Mato Grosso vive um momento histórico na produção e exportação de proteína animal. Recordes sucessivos e o protagonismo no comércio exterior consolidam o estado como potência global da proteína animal, especialmente na carne bovina. Ao mesmo tempo, o avanço vem acompanhado de desafios dentro da porteira, com custos elevados, margens apertadas e necessidade crescente de eficiência.

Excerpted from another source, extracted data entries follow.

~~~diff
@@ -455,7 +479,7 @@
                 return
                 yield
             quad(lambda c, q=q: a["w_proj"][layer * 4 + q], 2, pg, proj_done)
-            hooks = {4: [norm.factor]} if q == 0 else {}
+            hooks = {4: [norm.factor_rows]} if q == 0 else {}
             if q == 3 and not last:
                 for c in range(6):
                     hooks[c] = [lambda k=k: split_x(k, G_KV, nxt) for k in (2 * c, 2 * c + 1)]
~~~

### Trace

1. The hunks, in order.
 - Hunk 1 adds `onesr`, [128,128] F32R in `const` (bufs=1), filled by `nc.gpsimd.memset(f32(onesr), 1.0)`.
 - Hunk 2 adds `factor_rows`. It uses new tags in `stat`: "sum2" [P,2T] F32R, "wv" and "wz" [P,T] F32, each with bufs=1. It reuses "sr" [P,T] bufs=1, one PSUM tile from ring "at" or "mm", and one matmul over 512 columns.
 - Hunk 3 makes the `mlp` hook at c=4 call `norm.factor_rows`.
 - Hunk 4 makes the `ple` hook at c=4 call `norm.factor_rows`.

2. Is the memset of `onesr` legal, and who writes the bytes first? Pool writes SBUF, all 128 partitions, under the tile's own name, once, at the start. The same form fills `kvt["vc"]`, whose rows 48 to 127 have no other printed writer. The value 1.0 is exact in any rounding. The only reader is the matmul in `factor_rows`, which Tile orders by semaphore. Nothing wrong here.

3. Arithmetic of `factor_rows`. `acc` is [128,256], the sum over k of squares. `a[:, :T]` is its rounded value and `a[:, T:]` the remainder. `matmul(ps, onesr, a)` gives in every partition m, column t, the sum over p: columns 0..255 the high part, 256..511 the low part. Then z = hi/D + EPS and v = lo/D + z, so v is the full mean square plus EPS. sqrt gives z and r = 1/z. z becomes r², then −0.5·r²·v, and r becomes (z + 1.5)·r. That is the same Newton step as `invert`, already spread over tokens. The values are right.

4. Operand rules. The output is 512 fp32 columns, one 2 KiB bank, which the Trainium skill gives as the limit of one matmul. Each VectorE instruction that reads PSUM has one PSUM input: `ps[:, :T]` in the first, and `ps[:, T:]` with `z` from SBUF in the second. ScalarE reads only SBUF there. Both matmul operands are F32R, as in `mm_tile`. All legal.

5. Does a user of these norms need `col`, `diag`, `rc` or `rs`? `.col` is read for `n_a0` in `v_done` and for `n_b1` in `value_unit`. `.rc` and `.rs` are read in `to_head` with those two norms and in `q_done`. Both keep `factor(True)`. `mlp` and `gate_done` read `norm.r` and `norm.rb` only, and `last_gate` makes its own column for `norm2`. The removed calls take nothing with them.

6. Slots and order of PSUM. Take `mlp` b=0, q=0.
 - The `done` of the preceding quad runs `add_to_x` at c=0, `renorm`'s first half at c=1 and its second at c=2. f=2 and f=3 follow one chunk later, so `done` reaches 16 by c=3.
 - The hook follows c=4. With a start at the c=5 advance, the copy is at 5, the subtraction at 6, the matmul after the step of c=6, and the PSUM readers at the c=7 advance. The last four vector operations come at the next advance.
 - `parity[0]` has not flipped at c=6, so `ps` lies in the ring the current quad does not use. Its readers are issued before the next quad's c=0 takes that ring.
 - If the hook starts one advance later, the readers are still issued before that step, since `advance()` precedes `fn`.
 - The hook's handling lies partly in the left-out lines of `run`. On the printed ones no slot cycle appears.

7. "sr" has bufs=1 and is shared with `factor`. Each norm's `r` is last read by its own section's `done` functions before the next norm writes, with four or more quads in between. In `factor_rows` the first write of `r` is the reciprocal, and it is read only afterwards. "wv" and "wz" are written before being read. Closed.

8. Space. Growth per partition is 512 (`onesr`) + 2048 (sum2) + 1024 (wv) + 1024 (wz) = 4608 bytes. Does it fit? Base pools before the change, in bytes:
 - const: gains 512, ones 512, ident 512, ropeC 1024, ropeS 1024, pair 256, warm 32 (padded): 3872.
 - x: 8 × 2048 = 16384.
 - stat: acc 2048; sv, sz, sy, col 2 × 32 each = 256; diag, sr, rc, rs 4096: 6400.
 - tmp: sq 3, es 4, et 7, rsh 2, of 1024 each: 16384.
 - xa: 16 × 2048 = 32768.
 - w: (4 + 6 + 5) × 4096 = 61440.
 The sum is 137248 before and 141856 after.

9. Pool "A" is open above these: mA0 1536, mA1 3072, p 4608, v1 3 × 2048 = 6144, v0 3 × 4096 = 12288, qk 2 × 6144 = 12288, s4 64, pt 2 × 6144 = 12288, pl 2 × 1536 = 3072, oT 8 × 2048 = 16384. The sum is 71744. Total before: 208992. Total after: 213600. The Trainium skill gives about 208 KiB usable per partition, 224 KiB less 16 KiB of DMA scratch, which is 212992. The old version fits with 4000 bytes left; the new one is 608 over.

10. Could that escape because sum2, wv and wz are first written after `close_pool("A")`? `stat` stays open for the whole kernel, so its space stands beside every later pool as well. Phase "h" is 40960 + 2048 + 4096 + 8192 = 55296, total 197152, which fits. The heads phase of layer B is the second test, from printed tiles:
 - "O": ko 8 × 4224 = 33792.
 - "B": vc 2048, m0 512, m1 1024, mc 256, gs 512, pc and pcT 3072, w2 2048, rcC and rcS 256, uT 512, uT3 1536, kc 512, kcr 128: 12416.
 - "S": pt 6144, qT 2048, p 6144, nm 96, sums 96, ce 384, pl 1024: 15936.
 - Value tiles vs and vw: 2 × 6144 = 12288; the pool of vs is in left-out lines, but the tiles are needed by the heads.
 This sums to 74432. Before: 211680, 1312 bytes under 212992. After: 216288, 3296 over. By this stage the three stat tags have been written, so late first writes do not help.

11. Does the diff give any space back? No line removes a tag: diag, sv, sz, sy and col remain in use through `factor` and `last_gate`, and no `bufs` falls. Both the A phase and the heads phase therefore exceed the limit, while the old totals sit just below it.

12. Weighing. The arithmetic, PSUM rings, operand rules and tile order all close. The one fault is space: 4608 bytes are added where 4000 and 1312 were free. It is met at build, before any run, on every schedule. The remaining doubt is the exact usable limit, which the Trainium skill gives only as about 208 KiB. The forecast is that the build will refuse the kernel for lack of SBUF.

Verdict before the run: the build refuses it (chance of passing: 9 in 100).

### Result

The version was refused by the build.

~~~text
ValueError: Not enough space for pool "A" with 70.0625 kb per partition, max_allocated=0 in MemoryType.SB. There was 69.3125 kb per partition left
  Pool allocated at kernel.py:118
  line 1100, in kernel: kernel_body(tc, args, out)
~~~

Em novembro, Mato Grosso bateu recorde nas exportações de carne bovina, com mais de 112 mil toneladas embarcadas, segundo dados do Instituto Mato-grossense de Economia Agropecuária (Imea). No acumulado de 2025, o estado já exportou mais de 867,7 mil toneladas, alta de 23,8% em relação ao ano anterior, superando todo o volume de 2024. A China segue como principal destino, concentrando quase 55% das compras, o que mantém Mato Grosso como o maior exportador de carne bovina do país.

A expectativa do setor é de continuidade nesse ritmo, principalmente com o retorno das compras por parte dos Estados Unidos e a possibilidade de abertura para os mercados do Japão e Coreia do Sul. “A perspectiva é manter esse mesmo nível de abate. Mato Grosso não vai baixar de 7 milhões e duzentas mil cabeças”, afirma o presidente da Associação dos Criadores de Mato Grosso (Acrimat), Oswaldo Pereira Ribeiro Junior, à reportagem do Canal Rural Mato Grosso.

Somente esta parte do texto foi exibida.